*** Opening of THE RECORDS ***

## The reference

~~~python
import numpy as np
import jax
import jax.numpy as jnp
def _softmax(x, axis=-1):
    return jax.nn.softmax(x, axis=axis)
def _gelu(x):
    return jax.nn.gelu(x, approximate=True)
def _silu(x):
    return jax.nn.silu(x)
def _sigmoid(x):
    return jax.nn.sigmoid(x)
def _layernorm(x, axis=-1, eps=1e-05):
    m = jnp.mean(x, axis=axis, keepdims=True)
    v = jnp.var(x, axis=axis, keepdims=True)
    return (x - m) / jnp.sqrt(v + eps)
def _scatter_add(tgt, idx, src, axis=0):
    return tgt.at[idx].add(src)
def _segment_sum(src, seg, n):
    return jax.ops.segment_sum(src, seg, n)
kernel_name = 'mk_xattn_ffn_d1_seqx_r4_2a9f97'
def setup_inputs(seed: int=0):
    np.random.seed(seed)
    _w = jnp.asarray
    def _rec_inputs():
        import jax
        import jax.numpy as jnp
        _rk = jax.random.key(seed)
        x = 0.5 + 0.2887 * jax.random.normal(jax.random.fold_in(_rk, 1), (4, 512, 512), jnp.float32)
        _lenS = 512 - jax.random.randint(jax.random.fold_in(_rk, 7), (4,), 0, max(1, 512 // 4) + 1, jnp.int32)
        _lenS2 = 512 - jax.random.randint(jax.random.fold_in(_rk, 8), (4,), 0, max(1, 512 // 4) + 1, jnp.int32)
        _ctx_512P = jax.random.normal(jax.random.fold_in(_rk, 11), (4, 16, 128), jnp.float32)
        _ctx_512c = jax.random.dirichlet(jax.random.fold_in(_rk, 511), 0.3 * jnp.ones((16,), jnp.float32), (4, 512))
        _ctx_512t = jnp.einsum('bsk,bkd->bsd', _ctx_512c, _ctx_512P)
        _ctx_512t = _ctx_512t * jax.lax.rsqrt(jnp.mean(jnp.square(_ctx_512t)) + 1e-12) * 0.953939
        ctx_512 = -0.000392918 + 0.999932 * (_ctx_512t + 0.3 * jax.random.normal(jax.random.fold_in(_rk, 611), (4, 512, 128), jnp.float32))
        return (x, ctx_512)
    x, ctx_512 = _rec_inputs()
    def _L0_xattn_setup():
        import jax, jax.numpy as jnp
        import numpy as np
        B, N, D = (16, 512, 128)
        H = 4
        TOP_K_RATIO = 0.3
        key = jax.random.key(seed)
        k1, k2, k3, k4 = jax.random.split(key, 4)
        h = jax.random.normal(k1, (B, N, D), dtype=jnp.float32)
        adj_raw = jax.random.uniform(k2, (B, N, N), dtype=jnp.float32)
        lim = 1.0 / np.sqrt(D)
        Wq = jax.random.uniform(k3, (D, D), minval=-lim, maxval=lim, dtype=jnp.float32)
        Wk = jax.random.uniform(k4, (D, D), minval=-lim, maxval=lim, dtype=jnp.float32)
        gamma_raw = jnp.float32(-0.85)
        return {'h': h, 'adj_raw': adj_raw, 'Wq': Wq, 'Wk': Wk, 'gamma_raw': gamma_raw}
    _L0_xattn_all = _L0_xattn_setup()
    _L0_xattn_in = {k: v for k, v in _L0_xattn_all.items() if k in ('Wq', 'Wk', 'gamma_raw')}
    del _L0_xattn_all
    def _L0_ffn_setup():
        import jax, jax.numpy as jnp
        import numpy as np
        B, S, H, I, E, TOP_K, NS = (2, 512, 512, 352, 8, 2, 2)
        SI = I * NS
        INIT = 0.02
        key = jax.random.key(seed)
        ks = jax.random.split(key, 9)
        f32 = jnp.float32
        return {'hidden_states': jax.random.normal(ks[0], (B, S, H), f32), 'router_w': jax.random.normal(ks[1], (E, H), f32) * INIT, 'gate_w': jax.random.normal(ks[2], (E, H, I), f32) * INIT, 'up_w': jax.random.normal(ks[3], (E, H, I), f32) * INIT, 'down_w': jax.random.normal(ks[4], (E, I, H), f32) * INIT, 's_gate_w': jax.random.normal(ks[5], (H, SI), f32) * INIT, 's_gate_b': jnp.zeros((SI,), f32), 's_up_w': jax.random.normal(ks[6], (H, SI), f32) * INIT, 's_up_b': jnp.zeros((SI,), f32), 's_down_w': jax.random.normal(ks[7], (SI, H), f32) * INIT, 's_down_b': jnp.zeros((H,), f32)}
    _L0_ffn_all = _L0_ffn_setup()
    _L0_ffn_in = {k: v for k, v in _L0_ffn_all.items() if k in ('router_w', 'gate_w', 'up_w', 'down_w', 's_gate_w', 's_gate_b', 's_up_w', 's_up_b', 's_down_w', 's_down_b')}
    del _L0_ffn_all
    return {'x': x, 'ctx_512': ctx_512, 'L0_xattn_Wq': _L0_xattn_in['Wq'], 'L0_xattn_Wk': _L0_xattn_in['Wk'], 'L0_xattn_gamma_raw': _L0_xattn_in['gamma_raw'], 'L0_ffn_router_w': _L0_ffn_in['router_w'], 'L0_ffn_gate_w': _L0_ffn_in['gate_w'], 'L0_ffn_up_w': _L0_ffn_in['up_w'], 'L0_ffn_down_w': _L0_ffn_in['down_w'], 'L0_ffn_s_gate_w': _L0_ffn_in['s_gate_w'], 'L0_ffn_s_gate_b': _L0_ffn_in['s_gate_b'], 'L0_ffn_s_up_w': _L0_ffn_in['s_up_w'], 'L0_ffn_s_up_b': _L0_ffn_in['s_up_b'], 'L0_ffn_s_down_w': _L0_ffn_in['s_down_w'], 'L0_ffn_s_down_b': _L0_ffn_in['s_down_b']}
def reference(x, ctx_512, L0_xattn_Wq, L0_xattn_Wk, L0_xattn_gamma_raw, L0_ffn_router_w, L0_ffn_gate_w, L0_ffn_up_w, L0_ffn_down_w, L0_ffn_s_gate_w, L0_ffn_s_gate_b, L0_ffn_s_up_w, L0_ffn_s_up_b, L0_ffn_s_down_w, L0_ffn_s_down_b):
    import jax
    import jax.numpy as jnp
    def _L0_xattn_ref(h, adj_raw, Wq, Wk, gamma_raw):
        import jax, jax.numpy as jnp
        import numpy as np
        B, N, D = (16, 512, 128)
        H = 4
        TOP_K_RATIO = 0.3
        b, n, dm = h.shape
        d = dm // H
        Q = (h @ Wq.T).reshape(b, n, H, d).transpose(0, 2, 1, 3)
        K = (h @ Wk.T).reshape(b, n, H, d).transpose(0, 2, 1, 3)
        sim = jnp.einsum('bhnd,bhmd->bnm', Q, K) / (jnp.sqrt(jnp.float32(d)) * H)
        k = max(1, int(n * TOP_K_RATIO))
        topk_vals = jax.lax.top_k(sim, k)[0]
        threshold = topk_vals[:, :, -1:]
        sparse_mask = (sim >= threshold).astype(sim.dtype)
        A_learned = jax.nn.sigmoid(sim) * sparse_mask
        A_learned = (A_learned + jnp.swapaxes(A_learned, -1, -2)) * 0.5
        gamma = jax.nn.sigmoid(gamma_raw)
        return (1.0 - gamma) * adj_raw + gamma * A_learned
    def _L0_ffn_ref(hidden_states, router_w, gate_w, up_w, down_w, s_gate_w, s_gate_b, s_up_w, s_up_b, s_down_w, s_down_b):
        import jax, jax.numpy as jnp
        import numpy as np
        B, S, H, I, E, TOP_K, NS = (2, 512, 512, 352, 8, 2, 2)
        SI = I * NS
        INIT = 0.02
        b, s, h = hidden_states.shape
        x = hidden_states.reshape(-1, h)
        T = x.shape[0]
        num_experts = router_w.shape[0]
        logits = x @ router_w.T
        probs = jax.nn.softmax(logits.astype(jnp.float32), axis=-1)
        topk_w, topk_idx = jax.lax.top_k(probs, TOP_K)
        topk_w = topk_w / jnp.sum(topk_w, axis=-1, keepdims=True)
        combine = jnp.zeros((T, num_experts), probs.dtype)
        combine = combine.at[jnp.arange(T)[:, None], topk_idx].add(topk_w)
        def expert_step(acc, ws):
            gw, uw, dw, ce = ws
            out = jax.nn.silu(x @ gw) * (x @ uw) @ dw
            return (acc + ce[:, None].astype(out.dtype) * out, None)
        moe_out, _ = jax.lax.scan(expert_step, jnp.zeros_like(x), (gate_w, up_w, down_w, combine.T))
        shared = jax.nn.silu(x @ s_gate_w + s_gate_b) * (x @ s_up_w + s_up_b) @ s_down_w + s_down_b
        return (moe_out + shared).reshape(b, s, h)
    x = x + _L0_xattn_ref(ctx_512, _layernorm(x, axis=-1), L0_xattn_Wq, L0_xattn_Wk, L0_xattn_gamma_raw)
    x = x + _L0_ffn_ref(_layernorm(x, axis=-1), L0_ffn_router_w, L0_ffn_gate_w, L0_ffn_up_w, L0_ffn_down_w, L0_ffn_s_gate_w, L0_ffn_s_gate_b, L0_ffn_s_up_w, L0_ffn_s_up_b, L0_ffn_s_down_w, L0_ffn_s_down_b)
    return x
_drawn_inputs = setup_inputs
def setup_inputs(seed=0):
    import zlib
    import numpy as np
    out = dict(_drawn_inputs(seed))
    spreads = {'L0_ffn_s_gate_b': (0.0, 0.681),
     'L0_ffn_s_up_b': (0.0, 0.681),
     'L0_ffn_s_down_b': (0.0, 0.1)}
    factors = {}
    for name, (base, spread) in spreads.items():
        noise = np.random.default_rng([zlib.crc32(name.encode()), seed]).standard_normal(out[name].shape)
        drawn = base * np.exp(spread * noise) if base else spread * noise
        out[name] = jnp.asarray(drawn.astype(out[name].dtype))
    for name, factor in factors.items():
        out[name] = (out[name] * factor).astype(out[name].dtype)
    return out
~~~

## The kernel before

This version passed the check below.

*** Close of THE RECORDS ***

▶ **THE TASK**: Precisely reproduce the lines of the entries, beginning at the first and ending at the one containing "v = jnp.var(x, axis=axis, keepdims=True)". Add nothing.

▶ **EXERCISE RESPONSE**:
## The reference

~~~python
import numpy as np
import jax
import jax.numpy as jnp
def _softmax(x, axis=-1):
    return jax.nn.softmax(x, axis=axis)
def _gelu(x):
    return jax.nn.gelu(x, approximate=True)
def _silu(x):
    return jax.nn.silu(x)
def _sigmoid(x):
    return jax.nn.sigmoid(x)
def _layernorm(x, axis=-1, eps=1e-05):
    m = jnp.mean(x, axis=axis, keepdims=True)
    v = jnp.var(x, axis=axis, keepdims=True)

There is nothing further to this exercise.